1847: James Hook admits Ireland may have a point about Wales’ try. And they certainly do because it shouldn’t be allowed. I refer you to law 19.2 (d).

Wales won’t care though as it means they go to the Stade de France next weekend knowing a fourth successive win could see them win the Championship. That is, of course, if England lose at least one of their final two games. It’s also only Wales’ second win over Ireland at home in 30 years.

Full-time: Wales 19-13 Ireland

1845: Ireland had the overlap on the left wing but they somehow fail to score the try and Wales have now turned it over. Shane Williams punts it into the crowd and that brings the match to an end. Paddy Wallace should have passed the ball out to Earls but he chose to go infield to try and make the conversion easier. However, another mistake from Ireland saw Wales steal the ball back.

1844: Sexton kicks the ball into the Wales’ 22 and Ireland have one last chance to get something from this match. Ireland now have a penalty and Cian Healy takes it quickly. Wales’ defence is holding strong but as we enter overtime Ireland are edging nearer to Wales’ line.

1843: The home crowd are now singing Bread of Heaven with two minutes remaining. The referee awards a penalty to Ireland after Dan Lydiate is penalised.

1842: James Hook has been named as man of the match. He’s been one of the few bright lights in a poor-quality game.

1841: Ireland’s Tom Court has the ball as the away team push into Wales’ 22. But the ball’s been spilt and Mike Phillips can clear their lines. Another mistake has cost them dearly.

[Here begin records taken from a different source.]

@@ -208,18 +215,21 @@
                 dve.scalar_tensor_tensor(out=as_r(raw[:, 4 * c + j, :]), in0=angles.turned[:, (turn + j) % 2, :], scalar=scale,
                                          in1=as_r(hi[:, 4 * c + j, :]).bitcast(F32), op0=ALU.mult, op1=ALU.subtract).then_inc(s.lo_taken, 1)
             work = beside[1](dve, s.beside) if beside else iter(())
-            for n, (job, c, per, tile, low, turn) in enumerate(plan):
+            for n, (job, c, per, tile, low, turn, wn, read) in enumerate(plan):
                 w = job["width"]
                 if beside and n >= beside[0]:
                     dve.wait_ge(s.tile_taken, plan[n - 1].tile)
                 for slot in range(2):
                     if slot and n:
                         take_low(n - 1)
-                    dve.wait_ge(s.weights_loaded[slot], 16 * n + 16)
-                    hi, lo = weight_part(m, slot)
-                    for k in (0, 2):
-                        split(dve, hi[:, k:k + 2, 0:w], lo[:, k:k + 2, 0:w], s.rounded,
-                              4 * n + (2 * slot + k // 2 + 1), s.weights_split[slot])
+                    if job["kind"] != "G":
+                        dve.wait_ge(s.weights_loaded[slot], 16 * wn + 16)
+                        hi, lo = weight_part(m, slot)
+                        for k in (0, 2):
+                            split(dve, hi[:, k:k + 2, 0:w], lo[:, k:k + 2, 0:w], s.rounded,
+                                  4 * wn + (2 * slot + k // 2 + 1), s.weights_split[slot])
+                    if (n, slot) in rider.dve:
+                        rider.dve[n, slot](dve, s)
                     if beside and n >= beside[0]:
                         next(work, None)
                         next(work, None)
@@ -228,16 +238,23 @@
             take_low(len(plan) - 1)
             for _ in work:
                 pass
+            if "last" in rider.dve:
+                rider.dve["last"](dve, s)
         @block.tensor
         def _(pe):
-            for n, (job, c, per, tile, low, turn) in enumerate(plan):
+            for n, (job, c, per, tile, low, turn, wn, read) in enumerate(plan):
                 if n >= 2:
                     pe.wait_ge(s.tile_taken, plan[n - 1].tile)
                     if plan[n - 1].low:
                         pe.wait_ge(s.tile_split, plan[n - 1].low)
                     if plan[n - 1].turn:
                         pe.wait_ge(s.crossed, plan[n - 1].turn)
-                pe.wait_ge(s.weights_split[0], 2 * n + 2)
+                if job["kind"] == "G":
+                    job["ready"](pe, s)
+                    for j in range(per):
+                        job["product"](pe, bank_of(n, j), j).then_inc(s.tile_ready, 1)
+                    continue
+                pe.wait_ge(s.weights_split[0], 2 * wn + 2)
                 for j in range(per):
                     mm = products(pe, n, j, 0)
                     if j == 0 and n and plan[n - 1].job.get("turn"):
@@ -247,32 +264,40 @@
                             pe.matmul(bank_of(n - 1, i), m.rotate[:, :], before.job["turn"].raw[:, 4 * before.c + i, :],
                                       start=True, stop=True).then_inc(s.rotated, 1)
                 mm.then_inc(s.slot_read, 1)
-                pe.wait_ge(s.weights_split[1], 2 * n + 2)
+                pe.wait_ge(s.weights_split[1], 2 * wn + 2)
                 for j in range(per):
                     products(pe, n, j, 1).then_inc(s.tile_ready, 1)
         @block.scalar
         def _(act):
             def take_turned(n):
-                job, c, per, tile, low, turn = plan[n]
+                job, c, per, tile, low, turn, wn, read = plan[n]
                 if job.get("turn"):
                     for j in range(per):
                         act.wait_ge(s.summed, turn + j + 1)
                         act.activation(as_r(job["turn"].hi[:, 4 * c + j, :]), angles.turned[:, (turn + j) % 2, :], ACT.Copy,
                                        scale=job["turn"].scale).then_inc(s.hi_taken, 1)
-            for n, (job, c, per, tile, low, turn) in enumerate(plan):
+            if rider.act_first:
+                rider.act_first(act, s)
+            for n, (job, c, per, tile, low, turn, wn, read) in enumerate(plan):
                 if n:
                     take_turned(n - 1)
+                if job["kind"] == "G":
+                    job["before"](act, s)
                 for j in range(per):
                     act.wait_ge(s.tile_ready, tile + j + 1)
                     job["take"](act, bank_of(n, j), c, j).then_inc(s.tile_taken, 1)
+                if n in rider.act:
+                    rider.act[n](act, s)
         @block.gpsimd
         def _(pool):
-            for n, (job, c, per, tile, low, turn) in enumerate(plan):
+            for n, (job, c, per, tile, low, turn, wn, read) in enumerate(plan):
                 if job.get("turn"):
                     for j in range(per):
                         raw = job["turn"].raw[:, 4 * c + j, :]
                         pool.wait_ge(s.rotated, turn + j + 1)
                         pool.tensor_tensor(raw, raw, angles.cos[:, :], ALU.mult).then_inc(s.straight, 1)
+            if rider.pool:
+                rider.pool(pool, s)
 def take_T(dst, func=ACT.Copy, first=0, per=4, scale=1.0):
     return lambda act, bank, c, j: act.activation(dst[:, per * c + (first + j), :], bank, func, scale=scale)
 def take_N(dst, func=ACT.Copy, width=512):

1840: Ireland have made two more replacements. Sean Cronin and Leo Cullen have come on with Donncha O’Callaghan and Rory Best coming off.

1839: Ireland are just playing within themselves. I’m not convinced they want to win this match. The referee Jonathan Capland has given Ireland a penalty.

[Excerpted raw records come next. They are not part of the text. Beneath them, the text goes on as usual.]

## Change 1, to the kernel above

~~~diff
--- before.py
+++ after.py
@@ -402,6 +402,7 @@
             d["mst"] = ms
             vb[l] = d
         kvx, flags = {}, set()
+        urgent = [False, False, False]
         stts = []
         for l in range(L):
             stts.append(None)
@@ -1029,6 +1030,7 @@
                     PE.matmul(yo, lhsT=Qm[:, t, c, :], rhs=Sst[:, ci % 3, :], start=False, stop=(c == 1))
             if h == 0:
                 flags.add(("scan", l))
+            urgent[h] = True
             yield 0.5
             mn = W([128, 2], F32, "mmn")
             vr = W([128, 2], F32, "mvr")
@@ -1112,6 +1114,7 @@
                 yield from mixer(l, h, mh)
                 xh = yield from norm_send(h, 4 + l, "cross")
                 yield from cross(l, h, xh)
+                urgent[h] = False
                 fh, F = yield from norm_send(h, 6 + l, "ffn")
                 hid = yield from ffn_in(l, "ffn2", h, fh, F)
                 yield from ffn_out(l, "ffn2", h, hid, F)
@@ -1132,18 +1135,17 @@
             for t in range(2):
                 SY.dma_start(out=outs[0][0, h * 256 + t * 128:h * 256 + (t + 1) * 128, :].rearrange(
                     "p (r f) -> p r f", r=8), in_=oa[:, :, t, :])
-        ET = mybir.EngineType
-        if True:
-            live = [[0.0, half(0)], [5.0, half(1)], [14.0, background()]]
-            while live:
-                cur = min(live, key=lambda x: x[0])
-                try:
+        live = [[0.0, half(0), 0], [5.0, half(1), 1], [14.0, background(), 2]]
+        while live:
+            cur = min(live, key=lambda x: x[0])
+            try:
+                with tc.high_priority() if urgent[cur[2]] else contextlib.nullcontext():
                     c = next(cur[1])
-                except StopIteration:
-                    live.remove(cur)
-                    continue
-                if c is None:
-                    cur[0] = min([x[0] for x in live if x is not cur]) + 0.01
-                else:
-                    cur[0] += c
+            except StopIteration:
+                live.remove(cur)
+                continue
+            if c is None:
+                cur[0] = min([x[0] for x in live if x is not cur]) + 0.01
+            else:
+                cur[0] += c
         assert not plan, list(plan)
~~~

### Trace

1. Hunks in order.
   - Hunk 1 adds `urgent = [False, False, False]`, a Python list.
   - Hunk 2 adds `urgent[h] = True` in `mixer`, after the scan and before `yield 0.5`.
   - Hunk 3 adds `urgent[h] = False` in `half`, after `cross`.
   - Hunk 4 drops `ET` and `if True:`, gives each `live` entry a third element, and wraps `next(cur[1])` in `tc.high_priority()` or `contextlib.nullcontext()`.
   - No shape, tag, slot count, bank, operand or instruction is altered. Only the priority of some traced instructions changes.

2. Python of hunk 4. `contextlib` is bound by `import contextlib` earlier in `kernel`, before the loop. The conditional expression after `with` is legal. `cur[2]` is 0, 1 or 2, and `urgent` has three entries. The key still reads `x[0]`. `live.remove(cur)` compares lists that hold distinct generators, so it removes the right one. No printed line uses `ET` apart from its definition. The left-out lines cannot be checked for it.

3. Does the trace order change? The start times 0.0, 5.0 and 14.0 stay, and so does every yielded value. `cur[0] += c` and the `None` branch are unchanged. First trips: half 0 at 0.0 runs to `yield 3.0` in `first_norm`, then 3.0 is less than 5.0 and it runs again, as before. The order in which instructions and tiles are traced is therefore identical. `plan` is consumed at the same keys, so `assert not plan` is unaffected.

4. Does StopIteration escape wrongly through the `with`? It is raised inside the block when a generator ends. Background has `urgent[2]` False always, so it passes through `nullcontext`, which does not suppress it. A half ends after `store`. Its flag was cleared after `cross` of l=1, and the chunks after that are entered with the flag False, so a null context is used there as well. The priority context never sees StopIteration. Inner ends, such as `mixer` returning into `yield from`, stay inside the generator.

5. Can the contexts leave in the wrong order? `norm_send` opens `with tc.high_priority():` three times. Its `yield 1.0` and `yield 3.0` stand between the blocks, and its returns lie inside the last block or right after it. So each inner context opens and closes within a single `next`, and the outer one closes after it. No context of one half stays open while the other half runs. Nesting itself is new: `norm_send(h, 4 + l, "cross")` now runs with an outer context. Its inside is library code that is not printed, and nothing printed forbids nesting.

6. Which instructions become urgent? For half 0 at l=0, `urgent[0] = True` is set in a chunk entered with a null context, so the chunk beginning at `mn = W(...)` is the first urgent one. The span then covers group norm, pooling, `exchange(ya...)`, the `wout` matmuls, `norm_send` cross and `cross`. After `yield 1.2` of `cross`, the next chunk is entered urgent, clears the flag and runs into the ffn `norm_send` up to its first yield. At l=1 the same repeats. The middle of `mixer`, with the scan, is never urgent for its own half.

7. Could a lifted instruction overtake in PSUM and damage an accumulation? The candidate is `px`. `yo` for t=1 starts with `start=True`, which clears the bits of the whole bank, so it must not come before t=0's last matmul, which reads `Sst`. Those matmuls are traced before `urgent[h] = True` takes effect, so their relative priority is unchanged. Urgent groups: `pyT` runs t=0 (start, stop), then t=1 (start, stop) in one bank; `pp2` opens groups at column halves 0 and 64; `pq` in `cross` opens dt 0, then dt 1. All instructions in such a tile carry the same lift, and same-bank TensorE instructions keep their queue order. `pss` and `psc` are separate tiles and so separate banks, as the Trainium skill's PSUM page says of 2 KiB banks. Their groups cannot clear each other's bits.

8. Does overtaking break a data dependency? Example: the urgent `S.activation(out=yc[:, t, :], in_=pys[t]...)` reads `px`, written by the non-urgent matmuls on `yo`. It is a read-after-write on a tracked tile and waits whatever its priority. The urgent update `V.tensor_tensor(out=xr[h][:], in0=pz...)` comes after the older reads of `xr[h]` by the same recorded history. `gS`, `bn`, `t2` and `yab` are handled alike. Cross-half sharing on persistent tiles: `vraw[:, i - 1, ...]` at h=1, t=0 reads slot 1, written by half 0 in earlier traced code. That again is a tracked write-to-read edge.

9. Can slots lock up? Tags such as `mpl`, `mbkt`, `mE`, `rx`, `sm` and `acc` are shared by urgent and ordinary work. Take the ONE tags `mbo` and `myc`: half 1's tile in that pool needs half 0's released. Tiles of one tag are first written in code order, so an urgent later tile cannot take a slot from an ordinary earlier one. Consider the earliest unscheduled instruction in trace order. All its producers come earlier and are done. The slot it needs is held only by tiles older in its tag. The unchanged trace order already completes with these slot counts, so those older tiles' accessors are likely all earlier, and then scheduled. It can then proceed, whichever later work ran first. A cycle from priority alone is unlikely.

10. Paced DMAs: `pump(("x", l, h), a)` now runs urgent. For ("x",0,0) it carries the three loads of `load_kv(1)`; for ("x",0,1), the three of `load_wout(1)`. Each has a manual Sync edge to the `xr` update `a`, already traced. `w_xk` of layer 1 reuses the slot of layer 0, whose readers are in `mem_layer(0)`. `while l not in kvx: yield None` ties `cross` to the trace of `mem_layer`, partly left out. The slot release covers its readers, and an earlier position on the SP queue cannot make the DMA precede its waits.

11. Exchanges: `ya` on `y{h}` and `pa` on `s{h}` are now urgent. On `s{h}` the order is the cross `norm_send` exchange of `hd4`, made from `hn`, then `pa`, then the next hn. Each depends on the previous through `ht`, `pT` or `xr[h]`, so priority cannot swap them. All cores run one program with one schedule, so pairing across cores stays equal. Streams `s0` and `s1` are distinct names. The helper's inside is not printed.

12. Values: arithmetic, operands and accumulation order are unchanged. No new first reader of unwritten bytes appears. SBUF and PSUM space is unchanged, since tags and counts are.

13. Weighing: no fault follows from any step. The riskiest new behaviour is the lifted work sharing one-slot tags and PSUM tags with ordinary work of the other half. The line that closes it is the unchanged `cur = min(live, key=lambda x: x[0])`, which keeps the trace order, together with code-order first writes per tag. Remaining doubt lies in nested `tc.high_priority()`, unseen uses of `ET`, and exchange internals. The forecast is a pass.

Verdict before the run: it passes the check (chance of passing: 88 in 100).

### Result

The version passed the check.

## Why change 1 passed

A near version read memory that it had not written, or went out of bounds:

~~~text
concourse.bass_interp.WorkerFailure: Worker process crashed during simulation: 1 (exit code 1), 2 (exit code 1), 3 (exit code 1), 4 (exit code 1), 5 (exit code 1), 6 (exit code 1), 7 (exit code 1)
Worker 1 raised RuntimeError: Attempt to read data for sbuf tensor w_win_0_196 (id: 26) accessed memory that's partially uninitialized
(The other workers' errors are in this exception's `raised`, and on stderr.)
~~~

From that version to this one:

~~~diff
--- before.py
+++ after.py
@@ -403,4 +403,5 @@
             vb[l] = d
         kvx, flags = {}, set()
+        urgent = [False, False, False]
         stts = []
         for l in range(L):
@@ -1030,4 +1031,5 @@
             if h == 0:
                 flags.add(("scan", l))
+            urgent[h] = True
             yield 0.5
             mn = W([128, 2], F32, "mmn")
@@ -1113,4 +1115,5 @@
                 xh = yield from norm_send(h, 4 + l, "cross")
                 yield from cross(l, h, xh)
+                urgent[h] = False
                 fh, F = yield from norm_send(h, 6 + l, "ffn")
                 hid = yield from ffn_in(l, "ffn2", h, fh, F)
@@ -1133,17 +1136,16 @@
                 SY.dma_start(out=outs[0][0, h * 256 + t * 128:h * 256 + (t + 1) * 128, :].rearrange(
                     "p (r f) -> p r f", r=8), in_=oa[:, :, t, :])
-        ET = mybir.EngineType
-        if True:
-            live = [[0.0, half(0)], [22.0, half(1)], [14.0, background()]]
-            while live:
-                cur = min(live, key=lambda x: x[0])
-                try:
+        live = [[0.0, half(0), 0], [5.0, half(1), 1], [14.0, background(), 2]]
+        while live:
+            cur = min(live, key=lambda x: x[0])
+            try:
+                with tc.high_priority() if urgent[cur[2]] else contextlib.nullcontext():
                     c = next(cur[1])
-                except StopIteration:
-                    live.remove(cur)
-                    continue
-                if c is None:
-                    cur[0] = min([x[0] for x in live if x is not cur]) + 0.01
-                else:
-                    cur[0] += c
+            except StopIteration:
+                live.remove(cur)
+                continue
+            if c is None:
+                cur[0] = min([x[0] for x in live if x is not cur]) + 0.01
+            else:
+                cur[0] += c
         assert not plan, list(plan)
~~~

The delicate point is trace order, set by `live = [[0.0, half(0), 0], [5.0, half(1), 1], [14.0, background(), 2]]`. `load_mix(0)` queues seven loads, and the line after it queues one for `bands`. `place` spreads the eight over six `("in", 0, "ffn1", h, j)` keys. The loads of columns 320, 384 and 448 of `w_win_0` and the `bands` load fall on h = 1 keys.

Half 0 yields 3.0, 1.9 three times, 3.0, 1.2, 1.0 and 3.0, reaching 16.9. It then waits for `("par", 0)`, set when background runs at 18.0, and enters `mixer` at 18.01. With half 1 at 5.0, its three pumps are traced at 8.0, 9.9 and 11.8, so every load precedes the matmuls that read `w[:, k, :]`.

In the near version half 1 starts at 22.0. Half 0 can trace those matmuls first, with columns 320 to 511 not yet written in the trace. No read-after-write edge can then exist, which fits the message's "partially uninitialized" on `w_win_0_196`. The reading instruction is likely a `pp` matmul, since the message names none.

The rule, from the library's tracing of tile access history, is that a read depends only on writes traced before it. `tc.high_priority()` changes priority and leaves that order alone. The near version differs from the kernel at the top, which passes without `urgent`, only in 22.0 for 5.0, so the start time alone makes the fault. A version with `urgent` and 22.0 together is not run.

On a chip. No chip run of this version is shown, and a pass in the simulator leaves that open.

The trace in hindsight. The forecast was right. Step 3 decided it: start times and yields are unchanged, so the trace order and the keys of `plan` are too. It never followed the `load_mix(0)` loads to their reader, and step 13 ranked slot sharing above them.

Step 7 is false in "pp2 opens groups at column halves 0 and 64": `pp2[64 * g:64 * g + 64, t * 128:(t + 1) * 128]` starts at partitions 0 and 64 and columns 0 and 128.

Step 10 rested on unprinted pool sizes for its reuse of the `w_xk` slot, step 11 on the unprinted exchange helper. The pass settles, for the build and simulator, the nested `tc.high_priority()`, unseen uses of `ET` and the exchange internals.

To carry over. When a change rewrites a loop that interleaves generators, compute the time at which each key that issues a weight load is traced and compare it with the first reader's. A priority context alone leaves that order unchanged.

1837: Wales keep possession and are now in the 10th phase. Hook then kicks the ball down the field and Ireland reply with another kick. Sexton’s kick goes into touch and Wales win the line-out to regain possession.

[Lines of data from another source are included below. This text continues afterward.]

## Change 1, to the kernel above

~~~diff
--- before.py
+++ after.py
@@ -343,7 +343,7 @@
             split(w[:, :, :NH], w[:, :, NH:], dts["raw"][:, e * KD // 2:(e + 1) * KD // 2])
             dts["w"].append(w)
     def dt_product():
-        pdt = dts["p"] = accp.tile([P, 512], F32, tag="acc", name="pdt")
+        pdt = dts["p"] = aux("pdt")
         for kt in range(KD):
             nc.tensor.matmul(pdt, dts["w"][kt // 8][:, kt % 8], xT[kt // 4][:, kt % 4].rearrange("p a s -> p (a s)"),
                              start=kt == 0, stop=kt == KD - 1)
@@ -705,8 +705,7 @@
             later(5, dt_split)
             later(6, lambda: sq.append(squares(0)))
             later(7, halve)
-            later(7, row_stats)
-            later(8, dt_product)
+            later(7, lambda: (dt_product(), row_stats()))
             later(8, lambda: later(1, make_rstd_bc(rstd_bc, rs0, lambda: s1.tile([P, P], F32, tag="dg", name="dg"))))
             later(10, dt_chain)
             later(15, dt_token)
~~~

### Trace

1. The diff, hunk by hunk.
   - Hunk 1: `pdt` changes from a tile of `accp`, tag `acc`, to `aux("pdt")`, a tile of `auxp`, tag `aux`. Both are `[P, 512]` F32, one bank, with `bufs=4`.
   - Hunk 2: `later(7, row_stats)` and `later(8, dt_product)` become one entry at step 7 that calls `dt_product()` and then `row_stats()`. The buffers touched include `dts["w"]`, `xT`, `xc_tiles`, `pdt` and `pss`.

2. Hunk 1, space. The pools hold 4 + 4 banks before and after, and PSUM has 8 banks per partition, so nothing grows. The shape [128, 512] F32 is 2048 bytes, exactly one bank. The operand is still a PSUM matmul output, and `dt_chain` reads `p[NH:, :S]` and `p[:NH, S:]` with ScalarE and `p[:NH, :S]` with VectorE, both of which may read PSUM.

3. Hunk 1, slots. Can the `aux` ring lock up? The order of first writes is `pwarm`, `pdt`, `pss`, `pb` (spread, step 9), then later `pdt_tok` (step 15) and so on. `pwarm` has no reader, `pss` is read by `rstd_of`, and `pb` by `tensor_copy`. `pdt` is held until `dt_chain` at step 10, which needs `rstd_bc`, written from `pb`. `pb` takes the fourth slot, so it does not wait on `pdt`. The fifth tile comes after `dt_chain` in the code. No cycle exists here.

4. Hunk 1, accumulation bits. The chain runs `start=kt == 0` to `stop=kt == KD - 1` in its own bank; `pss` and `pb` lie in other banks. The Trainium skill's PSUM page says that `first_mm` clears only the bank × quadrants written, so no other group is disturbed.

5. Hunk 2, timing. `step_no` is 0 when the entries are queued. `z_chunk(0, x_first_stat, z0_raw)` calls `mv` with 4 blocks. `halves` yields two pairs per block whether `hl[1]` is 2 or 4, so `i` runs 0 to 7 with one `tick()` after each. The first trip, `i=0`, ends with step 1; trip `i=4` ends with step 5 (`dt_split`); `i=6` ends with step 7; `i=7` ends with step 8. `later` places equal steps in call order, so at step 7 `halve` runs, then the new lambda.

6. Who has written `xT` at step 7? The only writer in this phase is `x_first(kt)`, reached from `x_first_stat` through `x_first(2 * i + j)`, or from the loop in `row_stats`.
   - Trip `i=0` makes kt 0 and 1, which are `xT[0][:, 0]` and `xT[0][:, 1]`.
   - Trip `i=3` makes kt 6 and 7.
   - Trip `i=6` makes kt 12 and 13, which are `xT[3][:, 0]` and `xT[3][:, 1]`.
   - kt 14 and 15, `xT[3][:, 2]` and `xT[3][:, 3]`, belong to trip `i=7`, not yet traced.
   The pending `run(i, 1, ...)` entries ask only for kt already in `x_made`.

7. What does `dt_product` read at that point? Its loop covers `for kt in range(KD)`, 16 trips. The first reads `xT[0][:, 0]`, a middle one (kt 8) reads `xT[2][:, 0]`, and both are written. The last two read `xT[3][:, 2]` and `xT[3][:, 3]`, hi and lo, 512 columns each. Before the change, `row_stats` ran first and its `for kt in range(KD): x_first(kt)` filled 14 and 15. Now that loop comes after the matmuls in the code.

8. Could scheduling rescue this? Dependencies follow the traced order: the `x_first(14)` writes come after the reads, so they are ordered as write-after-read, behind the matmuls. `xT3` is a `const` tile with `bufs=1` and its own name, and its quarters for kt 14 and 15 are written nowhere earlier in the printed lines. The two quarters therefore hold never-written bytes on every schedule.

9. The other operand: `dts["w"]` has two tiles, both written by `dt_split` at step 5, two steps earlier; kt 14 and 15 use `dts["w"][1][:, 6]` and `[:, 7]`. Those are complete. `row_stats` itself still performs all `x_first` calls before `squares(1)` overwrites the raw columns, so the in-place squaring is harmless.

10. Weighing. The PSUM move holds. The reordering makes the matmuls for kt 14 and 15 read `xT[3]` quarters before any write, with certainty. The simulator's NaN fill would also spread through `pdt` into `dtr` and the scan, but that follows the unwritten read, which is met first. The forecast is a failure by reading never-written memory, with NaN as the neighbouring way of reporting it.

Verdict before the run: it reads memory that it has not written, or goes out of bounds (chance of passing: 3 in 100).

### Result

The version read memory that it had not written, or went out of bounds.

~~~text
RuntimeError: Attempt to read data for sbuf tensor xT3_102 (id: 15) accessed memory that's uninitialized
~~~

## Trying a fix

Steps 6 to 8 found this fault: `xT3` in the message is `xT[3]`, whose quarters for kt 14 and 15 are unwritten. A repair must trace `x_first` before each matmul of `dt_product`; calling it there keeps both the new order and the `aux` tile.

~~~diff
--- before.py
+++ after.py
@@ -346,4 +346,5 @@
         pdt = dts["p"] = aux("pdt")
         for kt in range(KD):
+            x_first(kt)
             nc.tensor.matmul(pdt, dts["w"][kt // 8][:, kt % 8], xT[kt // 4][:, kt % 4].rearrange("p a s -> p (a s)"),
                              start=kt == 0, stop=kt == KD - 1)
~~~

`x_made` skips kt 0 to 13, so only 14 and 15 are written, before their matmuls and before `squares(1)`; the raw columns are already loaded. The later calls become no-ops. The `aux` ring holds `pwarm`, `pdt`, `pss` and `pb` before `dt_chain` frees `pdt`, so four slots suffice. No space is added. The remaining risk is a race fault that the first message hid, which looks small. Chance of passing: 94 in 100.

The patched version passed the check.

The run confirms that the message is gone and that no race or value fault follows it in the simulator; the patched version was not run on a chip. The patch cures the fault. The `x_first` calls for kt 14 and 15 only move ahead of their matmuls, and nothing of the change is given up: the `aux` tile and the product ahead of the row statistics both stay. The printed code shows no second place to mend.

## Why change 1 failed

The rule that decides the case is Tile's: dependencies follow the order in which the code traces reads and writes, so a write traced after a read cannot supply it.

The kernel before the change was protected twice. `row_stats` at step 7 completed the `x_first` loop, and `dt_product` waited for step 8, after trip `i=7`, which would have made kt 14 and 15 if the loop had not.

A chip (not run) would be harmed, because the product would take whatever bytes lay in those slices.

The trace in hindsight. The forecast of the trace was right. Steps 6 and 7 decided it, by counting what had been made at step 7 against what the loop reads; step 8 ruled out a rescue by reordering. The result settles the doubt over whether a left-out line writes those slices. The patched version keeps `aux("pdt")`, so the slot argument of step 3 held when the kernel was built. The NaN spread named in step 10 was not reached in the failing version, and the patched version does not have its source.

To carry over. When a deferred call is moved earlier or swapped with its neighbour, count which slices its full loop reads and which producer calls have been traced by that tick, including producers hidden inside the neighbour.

1836: Alun-Wyn Jones is now Wales captain. Wales have slowed the play down with a ruck and they’re creeping forward into Ireland’s half. The Welsh team are very happy just to run down the clock with seven minutes to go. Ireland need to keep their discipline and not concede a penalty.

1835: Fitzgerald has gone off and Paddy Wallace replaces him. Wales have also made the sub with Richard Hibbard replacing captain Matthew Rees.

1834: Fitzgerald then punts the ball back to Wales and Phillips calls mark for a 22 drop out. Ireland aren’t thinking. They keep on giving possession away too easily.

1833: Ireland have made two replacements with Tom Court and Denis Leamy coming on for Mike Ross and Jamie Heaslip. Wales have a line-out in their own 22. Alun-Wyn Jones wins the throw and Mike Phillips punts the ball down field.

1830: Rees takes the throw and Thomas wins. Wales are pouring forward and they have another penalty after the referee brings it back for an offence back at the line-out. O’Brien’s been penalised for being offside. That’s a soft one to concede. Hook now has the chance to extend Wales’ lead. And the Welsh no.10 finishes it with aplomb. Wales 19-13 Ireland.

1828: Ireland are now on the offensive, just outside Wales’ 22. Stringer gives it to Sean O’Brien and it’s now with Wallace. Ireland are 10 metres from the try line. Thomas misses a tackle on O’Driscoll but Rees doesn’t. Rory Best passes to Sexton but he misses the ball. Ireland manage to keep possession. But Ireland have conceded a penalty as Sean O’Brien failed to release the ball on the ground. James Hook kicks a great penalty into touch near Ireland’s 22.

1827: Sexton is finally finding his range with a sublime kick into the Wales 22. Matthew Rees will to take the line-out which is well taken by Bradley Davies.

1826: There’s been 61 kicks in this match. It really doesn’t inspire you when there are that many punts in a game.

1825: Tommy Bowe waits for the ball to go over the try line and taps it for the 22 drop out.

1824: It’s now an Ireland scrum on the halfway line. The scrum has held well and O’Driscoll tries another grubber kick but it’s blocked off by Byrne. The ball is given to Hook who hits it long down the field.

1823: This is a very odd game. Ireland were at first in charge but the Wales try has forced them on to the back foot. Wales must take advantage of this.

Paul James is currently getting some treatment so we’re having a break.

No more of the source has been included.